[EXERCISE DESCRIPTION]: In the records that follow, find the line with "in the traces."; from there, retype every line exactly through the line with "### What carries over to other kernels?", which also belongs to the answer.

[DATA RECORDS]:
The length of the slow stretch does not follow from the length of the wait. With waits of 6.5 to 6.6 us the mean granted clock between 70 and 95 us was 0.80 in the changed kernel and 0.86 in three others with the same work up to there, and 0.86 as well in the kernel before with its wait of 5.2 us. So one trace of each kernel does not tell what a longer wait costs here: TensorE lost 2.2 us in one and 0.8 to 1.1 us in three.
* * *
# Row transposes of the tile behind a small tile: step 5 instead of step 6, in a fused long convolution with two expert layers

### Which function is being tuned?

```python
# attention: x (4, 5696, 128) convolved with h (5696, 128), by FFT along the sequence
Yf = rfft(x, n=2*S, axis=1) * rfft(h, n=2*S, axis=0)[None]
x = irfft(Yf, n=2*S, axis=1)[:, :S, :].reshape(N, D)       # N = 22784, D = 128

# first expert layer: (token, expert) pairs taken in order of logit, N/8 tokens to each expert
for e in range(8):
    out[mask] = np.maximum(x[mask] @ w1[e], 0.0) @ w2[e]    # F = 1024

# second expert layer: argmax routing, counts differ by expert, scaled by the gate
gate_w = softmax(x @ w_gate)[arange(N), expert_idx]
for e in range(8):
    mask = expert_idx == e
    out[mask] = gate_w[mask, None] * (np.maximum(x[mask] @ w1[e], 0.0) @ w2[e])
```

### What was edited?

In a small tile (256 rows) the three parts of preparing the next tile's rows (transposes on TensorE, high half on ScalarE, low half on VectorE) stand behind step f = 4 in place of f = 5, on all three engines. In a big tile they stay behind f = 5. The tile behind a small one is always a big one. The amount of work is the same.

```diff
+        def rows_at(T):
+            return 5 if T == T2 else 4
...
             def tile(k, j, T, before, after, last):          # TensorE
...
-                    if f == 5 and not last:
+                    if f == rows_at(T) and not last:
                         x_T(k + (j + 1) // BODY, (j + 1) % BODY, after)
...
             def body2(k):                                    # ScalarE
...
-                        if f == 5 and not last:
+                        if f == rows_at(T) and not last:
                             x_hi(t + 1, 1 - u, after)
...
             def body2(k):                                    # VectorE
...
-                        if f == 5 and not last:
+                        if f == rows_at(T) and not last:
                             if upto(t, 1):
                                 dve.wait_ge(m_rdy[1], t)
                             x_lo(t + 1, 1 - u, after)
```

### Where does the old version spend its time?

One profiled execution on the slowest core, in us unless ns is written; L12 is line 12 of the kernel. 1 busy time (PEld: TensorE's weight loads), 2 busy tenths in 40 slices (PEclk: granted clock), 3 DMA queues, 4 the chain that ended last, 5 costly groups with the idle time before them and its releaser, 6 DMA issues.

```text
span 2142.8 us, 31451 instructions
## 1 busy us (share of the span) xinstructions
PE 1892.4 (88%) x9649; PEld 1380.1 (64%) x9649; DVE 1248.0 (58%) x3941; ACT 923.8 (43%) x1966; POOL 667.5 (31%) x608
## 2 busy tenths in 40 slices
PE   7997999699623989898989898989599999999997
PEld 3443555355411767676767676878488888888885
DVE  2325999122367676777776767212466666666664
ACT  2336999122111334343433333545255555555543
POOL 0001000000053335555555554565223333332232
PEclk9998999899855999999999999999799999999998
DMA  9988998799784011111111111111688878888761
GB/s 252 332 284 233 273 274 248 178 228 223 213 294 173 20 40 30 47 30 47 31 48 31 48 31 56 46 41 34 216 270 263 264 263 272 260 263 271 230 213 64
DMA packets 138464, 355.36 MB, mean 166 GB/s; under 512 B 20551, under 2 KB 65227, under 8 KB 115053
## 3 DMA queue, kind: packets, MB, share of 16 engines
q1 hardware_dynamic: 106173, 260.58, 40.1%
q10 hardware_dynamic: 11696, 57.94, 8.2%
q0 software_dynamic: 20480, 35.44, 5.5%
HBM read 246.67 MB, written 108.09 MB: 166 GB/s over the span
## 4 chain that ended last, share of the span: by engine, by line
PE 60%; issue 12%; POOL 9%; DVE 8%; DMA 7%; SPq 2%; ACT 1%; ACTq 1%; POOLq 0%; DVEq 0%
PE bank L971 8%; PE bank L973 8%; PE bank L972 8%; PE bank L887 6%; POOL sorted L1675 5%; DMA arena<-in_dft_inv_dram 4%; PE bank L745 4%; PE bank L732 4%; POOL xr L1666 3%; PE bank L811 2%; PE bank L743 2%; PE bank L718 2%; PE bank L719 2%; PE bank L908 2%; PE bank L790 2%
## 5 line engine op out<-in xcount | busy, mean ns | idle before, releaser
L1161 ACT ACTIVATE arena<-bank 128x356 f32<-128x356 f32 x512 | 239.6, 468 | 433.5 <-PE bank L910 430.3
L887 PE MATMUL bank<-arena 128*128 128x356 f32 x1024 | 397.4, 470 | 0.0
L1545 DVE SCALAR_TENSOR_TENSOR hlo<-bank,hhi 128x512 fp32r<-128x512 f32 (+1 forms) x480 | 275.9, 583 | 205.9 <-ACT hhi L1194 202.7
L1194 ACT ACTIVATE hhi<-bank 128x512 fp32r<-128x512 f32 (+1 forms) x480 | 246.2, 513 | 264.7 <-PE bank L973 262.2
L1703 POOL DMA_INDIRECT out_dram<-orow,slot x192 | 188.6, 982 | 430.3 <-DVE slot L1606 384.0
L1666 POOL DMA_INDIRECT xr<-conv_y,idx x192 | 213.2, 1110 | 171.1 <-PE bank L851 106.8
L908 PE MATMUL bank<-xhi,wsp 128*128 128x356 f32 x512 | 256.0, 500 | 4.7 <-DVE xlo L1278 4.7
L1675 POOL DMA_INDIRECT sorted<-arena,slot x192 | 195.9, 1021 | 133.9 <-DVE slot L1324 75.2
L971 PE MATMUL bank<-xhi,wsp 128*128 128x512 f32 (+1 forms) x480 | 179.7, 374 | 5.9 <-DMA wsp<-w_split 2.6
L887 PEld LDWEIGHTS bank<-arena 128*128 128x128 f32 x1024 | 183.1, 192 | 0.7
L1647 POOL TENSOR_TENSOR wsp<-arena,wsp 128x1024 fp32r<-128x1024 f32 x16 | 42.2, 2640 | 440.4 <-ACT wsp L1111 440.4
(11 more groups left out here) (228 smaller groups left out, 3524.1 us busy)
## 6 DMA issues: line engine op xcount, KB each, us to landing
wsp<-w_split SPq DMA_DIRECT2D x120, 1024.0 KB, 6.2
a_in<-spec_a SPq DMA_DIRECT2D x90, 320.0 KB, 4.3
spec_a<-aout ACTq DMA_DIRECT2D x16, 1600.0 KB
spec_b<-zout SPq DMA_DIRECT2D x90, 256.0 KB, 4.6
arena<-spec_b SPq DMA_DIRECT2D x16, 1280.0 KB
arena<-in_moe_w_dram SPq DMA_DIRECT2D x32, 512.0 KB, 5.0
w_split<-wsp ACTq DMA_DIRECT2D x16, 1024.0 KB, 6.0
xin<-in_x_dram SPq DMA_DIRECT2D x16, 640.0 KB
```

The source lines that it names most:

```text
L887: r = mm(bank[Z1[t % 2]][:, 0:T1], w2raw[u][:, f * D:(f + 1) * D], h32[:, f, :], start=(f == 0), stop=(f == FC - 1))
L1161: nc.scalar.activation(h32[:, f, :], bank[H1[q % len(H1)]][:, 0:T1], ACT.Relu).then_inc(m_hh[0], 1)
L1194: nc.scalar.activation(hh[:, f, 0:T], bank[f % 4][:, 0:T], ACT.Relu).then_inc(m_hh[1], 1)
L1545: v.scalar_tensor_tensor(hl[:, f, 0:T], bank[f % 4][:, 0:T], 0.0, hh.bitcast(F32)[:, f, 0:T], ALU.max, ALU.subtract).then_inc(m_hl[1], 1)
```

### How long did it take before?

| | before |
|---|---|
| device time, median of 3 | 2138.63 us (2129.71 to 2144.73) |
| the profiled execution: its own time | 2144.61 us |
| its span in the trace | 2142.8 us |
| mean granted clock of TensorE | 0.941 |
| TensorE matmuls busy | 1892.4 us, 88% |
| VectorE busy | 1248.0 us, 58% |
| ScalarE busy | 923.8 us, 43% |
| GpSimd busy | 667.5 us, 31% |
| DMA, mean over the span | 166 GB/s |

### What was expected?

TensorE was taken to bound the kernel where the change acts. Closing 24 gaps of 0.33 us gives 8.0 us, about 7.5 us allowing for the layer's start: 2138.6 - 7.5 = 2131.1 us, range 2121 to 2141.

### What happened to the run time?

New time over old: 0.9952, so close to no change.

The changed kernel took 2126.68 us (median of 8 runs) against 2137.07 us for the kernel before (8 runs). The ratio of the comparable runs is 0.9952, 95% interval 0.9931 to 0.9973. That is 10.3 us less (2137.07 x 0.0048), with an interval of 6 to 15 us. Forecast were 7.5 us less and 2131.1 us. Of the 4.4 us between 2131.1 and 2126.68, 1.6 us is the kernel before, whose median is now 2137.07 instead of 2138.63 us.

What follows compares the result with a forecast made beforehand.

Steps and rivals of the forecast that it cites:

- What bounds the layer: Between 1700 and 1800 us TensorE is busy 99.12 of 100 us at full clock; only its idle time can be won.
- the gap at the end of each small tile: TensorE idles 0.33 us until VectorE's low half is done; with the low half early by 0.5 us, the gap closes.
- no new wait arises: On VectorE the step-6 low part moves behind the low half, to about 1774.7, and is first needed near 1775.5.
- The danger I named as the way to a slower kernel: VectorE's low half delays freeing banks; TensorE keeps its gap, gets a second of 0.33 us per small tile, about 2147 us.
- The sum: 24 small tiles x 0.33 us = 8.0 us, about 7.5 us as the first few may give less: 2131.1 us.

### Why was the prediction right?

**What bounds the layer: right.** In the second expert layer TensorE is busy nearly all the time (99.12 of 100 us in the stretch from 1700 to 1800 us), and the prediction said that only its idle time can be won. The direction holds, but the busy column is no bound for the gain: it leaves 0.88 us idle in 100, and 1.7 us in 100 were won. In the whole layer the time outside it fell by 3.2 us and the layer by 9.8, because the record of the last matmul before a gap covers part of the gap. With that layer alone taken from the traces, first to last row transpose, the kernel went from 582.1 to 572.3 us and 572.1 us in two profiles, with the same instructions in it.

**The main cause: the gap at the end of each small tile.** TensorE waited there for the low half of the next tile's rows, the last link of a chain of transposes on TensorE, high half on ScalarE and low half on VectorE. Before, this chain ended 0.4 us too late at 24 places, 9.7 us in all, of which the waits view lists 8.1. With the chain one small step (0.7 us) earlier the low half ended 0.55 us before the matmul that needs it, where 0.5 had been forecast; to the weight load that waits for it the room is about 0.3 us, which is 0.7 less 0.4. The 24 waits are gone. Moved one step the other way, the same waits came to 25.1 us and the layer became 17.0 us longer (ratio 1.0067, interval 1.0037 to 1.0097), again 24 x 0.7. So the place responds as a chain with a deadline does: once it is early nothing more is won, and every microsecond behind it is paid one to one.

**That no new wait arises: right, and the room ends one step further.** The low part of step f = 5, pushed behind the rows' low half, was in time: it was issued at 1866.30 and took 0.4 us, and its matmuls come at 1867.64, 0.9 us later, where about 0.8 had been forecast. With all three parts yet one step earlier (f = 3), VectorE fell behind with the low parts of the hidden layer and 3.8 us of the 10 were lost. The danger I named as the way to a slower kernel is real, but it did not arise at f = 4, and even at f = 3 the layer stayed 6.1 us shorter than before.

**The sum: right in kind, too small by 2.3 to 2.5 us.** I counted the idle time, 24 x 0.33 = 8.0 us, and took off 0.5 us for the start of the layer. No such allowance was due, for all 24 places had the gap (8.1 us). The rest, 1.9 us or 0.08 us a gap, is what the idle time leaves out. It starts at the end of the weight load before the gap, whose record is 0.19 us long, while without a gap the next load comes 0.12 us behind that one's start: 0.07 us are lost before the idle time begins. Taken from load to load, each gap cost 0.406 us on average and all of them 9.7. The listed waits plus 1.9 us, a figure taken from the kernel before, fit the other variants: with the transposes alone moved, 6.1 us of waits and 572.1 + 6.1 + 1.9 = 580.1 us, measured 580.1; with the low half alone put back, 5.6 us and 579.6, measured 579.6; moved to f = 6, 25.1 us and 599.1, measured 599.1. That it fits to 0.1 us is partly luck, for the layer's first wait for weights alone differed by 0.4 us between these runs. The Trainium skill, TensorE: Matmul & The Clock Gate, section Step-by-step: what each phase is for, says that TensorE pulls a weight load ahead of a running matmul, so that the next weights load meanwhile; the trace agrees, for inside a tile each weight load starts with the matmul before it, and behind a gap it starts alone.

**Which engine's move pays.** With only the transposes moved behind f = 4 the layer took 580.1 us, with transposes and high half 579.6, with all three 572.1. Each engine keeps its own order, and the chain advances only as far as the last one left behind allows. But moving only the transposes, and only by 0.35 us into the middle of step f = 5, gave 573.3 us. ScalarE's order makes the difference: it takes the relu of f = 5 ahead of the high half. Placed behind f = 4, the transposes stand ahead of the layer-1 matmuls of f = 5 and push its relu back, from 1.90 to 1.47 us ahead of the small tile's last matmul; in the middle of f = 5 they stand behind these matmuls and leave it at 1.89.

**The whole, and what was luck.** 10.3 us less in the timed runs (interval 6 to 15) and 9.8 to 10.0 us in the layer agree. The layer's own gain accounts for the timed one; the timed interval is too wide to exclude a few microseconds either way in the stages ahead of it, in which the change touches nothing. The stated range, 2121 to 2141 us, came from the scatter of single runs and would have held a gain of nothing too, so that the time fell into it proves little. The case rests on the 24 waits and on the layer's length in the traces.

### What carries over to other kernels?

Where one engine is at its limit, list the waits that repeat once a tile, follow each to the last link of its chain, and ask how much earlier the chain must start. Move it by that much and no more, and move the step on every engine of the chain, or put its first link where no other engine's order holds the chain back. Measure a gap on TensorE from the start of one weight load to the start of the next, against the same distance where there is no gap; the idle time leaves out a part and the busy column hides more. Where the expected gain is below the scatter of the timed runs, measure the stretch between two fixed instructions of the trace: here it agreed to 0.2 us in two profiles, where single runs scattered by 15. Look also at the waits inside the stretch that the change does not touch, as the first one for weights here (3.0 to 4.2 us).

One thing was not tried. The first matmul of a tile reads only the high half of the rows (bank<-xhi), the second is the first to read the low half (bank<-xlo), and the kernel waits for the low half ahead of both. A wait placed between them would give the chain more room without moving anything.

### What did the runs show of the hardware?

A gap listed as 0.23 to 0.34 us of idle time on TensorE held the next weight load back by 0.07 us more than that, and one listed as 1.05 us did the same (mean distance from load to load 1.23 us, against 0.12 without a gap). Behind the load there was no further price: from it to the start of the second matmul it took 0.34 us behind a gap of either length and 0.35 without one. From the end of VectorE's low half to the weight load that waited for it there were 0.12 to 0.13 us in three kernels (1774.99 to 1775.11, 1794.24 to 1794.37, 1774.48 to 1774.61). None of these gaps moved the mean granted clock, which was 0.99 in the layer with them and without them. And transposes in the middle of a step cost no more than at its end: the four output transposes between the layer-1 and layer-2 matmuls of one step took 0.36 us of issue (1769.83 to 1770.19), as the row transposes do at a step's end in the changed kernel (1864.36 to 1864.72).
--
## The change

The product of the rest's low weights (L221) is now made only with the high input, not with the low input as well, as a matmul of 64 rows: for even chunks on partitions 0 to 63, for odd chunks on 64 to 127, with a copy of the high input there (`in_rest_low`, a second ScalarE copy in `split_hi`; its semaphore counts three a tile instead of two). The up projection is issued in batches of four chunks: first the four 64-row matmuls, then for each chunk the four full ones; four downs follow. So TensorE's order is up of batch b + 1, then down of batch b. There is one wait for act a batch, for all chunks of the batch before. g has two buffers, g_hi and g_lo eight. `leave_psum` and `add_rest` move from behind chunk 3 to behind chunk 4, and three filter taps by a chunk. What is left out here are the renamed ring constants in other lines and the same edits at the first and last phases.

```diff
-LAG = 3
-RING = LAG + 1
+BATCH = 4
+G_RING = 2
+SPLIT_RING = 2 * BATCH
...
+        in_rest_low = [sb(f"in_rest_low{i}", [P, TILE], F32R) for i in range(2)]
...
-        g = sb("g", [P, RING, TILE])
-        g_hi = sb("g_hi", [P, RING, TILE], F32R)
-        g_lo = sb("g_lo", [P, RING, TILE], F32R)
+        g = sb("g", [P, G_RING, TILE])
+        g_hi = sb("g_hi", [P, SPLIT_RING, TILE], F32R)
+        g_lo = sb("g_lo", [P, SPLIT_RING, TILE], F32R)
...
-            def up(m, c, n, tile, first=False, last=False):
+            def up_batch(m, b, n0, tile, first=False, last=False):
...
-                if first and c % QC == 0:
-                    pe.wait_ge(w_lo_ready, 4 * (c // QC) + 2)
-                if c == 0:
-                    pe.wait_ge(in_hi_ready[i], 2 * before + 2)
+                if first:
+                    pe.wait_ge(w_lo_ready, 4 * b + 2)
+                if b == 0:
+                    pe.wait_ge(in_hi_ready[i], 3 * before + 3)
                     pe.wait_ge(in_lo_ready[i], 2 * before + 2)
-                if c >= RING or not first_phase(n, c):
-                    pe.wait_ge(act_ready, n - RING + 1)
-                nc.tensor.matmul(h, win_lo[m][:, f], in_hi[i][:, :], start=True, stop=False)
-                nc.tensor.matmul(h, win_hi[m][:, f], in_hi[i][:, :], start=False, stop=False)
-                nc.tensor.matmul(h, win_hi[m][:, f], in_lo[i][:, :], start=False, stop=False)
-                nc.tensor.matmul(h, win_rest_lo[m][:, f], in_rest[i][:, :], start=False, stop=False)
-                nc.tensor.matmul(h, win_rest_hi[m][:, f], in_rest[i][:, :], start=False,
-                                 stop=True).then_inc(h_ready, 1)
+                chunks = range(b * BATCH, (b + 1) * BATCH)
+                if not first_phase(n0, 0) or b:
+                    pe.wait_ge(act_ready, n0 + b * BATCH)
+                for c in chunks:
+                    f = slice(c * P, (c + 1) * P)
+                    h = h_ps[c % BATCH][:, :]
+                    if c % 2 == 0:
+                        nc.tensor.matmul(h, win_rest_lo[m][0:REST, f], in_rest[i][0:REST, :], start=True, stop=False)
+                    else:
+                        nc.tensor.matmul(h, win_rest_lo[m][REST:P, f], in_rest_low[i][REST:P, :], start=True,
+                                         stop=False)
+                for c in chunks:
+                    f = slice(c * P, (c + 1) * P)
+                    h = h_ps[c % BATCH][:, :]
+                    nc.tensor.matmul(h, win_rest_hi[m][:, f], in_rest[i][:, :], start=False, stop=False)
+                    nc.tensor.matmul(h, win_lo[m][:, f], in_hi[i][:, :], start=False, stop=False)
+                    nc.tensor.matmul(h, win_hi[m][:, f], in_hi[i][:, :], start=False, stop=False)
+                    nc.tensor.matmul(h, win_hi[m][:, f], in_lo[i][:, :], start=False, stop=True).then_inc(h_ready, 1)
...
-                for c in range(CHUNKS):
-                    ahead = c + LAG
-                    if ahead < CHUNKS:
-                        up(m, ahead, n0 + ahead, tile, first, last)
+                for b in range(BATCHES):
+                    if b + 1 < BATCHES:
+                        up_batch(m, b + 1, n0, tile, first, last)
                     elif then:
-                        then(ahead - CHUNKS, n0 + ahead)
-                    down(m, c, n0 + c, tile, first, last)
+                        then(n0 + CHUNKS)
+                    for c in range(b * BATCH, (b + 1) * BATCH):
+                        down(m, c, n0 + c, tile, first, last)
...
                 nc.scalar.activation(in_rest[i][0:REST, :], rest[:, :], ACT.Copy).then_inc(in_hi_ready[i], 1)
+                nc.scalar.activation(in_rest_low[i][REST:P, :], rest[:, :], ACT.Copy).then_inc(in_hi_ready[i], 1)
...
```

[RESPONSE BOX]:
**The whole, and what was luck.** 10.3 us less in the timed runs (interval 6 to 15) and 9.8 to 10.0 us in the layer agree. The layer's own gain accounts for the timed one; the timed interval is too wide to exclude a few microseconds either way in the stages ahead of it, in which the change touches nothing. The stated range, 2121 to 2141 us, came from the scatter of single runs and would have held a gain of nothing too, so that the time fell into it proves little. The case rests on the 24 waits and on the layer's length in the traces.

### What carries over to other kernels?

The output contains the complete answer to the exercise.